Slowly, my donkey friends are working through Elizabeth Kubler Ross' stages of grief. The empathetic Moose feels your pain. In fact, about twelve years ago, he was in your place. The Moose had just lost his job in the Bush I Adminsitration and he we beginning his new gig at the Christian Coalition. Democrats were in complete control of the White House and Congress. The Moose thought he had joined the losing side.
However, the Elephant retooled as an insurgent guerilla political fighter. He embraced a reform agenda of transforming an ossified Democratic Washington. Led by Newt Gingrich, the G.O.P. developed an alternative program and offered the Contract with America. Assisted by liberal overreach, the Elephant seized Congressional power and has not relinquished it since.
This elephant experience can be instructive for the donkey. As the Moose sees it, the biggest problem for the D's is that they have steadily become culturally removed from the heartland of America. Specifically, they often appear disdainful of religiously observant people. Check out this quote in today's New York Times,
"I have been made to feel by the liberal people that my faith makes me weird," Ms. Johnson said. "I don't wear my religion on my sleeve either; I'm quiet about it. But I firmly believe that my country was founded on faith, and when I saw the popular vote this time, it made me feel like I'm not such an outsider, that there are others like me, and a lot of them."
The Moose can attest that nothing motivated religious conservatives more than their perception that liberal elites have contempt for their faith. Once, a Washinton Post writer characterized them as "poor, uneducated and easy to command." That quote alone was a inestimable recruiting tool.

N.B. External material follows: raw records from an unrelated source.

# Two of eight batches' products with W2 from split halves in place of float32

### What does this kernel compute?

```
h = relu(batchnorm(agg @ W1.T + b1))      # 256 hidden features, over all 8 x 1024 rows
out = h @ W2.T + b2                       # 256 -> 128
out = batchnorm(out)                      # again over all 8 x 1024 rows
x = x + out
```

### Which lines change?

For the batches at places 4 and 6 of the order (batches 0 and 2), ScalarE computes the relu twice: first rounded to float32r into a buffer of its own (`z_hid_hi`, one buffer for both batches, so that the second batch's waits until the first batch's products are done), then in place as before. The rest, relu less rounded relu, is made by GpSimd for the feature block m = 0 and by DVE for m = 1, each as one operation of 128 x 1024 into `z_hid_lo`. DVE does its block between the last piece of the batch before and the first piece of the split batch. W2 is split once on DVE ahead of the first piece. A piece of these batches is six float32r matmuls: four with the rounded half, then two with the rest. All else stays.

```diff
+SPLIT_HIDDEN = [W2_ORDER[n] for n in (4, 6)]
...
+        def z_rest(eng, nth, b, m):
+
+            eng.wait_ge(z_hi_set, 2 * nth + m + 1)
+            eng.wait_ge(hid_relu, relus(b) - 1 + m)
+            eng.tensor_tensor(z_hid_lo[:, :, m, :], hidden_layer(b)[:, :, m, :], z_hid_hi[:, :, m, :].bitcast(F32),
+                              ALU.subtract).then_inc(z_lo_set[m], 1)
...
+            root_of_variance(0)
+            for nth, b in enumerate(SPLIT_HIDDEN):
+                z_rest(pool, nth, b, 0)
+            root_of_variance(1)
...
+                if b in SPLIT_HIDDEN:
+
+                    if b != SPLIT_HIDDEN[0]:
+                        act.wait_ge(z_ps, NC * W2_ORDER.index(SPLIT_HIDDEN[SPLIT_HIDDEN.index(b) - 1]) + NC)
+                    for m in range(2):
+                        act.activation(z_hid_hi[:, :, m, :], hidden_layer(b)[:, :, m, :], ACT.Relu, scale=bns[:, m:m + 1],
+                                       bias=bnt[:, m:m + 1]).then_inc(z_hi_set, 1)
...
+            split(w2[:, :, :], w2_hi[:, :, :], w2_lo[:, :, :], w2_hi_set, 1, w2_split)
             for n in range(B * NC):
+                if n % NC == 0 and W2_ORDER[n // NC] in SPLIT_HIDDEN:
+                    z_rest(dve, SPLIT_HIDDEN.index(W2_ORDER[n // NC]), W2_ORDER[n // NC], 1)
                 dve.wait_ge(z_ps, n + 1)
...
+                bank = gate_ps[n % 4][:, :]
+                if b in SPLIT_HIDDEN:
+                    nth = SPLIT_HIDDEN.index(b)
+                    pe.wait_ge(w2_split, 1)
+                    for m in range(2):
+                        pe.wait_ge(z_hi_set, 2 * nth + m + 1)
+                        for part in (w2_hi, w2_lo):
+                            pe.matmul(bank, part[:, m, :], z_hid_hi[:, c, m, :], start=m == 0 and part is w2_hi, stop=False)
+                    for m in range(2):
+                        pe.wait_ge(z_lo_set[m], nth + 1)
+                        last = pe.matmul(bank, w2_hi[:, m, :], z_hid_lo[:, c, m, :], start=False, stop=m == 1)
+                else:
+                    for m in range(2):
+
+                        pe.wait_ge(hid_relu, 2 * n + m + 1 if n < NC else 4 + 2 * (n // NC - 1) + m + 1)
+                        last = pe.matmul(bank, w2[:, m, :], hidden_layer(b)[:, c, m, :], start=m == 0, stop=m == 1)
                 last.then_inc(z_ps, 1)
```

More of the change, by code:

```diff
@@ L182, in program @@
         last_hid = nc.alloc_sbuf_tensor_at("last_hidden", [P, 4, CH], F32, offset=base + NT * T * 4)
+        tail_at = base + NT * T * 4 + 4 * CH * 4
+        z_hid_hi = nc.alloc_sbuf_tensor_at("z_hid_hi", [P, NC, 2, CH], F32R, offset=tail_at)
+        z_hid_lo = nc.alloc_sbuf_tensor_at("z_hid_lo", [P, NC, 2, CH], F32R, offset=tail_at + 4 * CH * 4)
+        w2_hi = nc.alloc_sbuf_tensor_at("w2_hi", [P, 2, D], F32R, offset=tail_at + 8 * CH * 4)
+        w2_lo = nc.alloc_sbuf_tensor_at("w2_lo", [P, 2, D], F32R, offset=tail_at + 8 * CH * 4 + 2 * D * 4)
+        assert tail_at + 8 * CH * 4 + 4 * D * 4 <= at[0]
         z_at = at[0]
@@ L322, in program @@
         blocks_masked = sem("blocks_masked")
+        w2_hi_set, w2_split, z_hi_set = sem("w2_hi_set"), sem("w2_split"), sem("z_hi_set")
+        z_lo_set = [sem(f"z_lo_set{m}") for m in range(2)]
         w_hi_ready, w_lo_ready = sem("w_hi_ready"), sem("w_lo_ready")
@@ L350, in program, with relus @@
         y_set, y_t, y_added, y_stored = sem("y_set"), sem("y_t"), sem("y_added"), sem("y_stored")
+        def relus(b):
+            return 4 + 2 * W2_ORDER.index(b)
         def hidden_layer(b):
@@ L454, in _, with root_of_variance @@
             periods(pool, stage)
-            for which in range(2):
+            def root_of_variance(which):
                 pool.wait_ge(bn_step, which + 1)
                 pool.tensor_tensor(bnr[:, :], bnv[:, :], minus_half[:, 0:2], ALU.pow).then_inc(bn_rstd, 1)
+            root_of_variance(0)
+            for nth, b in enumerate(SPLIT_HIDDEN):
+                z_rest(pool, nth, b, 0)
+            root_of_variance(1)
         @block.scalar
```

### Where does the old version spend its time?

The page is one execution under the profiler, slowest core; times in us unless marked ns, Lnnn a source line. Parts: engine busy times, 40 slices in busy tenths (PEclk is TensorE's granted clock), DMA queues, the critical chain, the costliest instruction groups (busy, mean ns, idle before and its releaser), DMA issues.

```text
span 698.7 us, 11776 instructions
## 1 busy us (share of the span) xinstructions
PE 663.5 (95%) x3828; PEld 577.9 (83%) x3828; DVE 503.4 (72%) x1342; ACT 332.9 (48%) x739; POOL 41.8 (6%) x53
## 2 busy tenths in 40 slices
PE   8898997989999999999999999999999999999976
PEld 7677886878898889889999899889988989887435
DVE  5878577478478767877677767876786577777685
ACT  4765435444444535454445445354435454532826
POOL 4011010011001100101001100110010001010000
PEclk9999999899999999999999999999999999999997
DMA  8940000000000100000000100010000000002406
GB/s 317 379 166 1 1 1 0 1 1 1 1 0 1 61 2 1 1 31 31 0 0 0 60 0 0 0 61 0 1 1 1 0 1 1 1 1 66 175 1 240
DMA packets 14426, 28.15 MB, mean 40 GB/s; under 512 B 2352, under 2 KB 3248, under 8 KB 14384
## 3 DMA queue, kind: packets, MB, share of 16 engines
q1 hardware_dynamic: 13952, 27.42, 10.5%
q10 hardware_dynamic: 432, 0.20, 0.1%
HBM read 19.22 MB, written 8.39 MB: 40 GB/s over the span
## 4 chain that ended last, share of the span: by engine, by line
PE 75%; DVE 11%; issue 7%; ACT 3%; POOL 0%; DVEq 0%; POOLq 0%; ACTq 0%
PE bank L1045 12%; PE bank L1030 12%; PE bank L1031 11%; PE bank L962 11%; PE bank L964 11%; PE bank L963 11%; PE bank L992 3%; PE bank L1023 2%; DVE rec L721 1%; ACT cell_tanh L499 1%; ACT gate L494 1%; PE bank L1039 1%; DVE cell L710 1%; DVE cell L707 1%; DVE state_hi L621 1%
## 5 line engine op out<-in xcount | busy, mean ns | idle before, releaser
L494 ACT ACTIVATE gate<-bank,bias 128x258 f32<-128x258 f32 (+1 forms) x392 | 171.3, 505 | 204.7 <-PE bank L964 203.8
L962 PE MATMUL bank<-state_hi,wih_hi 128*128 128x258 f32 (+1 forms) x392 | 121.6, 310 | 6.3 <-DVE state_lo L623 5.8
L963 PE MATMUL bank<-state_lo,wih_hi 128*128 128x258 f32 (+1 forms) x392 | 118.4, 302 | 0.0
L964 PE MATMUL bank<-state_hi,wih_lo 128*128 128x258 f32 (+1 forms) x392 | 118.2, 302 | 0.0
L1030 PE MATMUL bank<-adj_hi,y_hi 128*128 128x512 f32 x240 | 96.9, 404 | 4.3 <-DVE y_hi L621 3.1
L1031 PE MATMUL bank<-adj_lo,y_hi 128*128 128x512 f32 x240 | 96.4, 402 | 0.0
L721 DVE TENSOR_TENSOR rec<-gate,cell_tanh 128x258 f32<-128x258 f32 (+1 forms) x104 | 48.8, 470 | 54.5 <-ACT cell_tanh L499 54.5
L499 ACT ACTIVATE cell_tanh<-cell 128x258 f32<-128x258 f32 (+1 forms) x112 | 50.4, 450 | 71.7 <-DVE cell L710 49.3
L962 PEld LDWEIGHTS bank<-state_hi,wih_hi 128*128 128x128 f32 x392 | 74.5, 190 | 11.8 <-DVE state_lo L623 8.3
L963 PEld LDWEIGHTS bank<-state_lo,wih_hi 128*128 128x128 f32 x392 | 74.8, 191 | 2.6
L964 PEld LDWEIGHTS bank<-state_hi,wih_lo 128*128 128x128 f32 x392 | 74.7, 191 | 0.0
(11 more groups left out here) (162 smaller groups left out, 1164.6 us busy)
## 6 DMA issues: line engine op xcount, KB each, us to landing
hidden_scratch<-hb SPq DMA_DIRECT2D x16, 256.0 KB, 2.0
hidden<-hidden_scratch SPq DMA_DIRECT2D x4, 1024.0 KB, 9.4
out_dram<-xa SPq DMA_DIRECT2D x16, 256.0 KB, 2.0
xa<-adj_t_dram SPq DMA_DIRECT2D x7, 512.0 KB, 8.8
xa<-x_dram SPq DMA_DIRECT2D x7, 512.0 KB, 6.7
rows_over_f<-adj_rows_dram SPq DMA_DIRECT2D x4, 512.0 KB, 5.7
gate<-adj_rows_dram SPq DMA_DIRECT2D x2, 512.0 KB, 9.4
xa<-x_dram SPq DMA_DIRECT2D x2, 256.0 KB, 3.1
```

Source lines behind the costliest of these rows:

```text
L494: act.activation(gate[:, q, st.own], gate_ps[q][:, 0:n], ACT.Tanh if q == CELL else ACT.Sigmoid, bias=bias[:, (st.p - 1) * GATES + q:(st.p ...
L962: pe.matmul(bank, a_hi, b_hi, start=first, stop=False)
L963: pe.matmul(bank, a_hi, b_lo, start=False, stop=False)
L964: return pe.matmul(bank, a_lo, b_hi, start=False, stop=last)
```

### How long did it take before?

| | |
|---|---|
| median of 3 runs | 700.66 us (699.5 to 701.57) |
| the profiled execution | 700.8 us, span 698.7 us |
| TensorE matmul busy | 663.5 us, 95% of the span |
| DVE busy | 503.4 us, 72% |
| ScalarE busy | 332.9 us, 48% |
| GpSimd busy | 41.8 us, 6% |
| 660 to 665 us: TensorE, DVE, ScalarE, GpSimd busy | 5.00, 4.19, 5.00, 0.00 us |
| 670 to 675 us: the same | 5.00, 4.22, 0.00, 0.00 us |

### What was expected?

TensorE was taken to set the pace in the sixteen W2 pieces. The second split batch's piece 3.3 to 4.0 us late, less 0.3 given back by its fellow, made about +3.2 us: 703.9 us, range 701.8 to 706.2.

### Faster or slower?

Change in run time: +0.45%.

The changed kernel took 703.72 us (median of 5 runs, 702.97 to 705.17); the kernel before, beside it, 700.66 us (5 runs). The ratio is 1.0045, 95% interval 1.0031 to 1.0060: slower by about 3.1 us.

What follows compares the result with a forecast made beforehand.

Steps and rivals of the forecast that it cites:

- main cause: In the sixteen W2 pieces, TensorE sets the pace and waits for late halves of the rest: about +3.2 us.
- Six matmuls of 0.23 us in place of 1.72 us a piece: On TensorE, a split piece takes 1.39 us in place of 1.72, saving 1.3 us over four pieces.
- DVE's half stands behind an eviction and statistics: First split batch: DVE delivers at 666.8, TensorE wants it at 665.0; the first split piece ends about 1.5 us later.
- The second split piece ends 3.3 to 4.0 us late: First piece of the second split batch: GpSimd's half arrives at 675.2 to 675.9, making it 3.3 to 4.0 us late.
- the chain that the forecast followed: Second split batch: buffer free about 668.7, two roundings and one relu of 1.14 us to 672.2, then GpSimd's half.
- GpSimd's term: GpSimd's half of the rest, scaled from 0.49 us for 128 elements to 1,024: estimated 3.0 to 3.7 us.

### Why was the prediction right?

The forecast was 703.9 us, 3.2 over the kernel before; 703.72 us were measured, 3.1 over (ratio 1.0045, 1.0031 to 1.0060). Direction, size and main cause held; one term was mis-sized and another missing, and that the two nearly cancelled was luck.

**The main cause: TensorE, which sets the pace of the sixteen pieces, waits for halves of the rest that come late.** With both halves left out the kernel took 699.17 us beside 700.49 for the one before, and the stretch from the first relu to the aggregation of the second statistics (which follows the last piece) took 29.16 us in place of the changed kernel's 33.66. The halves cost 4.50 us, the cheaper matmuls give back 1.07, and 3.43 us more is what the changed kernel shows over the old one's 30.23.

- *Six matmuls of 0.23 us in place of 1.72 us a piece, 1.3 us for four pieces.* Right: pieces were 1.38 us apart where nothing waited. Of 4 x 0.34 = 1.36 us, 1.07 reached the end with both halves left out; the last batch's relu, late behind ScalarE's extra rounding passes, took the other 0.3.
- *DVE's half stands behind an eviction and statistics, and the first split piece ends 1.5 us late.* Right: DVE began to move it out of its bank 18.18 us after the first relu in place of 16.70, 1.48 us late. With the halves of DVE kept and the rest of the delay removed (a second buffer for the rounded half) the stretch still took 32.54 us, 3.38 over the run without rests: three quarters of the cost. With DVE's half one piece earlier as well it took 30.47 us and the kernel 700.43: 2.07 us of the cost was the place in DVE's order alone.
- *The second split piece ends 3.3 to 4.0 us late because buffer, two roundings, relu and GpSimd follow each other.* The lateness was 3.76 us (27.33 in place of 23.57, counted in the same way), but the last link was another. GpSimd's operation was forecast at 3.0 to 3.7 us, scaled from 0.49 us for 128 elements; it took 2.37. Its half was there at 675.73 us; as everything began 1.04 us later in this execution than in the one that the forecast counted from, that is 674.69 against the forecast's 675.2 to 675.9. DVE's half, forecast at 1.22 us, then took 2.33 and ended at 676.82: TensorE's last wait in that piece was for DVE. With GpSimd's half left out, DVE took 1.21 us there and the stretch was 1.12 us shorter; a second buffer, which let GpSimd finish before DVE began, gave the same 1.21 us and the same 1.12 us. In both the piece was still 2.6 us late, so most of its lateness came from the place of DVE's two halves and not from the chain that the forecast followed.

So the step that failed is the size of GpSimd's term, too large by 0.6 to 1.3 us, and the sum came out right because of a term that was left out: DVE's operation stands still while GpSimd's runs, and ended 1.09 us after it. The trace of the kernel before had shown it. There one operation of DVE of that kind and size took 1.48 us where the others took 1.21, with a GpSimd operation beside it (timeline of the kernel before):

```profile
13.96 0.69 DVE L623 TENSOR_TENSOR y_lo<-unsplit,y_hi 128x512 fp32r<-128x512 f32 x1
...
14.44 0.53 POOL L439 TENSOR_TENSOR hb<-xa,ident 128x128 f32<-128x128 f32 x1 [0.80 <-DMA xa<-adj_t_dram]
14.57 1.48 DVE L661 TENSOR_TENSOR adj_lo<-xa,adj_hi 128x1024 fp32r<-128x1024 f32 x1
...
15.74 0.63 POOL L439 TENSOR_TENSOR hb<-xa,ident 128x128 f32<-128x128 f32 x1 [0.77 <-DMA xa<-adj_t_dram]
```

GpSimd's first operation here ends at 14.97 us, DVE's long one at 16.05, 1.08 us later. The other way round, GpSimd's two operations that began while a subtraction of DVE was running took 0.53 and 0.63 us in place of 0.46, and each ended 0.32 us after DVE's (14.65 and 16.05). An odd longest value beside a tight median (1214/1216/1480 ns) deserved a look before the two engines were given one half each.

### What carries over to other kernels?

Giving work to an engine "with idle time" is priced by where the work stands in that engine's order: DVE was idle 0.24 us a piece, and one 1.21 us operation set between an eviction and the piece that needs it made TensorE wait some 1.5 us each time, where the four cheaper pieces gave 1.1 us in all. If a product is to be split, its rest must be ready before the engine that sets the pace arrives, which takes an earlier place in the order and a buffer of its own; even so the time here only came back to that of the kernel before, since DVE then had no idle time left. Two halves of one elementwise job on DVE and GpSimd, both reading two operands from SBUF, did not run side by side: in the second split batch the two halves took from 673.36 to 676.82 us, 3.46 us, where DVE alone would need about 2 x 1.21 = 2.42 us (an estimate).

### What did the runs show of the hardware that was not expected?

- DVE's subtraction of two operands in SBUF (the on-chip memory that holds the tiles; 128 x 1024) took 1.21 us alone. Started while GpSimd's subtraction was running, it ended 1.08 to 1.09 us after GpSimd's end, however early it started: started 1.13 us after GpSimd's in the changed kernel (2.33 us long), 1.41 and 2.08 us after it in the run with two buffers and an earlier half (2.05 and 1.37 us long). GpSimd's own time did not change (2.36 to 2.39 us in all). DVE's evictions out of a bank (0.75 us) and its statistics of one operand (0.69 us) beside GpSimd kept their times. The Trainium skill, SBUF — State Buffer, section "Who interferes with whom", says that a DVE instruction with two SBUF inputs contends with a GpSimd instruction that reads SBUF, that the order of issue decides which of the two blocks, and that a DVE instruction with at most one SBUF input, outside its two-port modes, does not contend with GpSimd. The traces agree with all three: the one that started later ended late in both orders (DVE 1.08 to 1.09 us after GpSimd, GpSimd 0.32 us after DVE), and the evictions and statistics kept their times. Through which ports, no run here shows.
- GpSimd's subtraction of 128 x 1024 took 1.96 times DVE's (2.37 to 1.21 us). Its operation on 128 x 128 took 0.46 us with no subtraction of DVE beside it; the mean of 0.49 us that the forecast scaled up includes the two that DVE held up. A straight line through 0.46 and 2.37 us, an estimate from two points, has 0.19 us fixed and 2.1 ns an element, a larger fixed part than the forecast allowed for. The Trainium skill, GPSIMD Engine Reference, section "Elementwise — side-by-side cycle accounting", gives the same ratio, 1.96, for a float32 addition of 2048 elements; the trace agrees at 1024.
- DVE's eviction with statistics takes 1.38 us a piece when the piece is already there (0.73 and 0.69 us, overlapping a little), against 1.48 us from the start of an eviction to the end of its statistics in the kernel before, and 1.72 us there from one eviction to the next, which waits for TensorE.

Even though Republicans are in political control, much of the country believes that liberals dominate our culture - and that it is deteriorating. Democrats need to spend less time in Hollywood and more time at Pentecostal prayer meetings. Too many Democrats scoff at President Bush's profession of faith. They snickered when then Governor Bush pronounced at one of the primary debates that Christ was his favorite philosopher. That may very well have been the moment when W. solidified his relationship with the religious conservatives - more important than his position on gay rights and abortion.
Take it from the Moose - Mr. Donkey, your views on economic growth and health care access are not going to be heard unless broad swaths of America believe that you are one of them.
Moose Correction - Several Mooseketeers have helpfully noted that Congressman Lloyd Doggett was also a survivor of the DeLay purge - thanks and Hook'em Lloyd!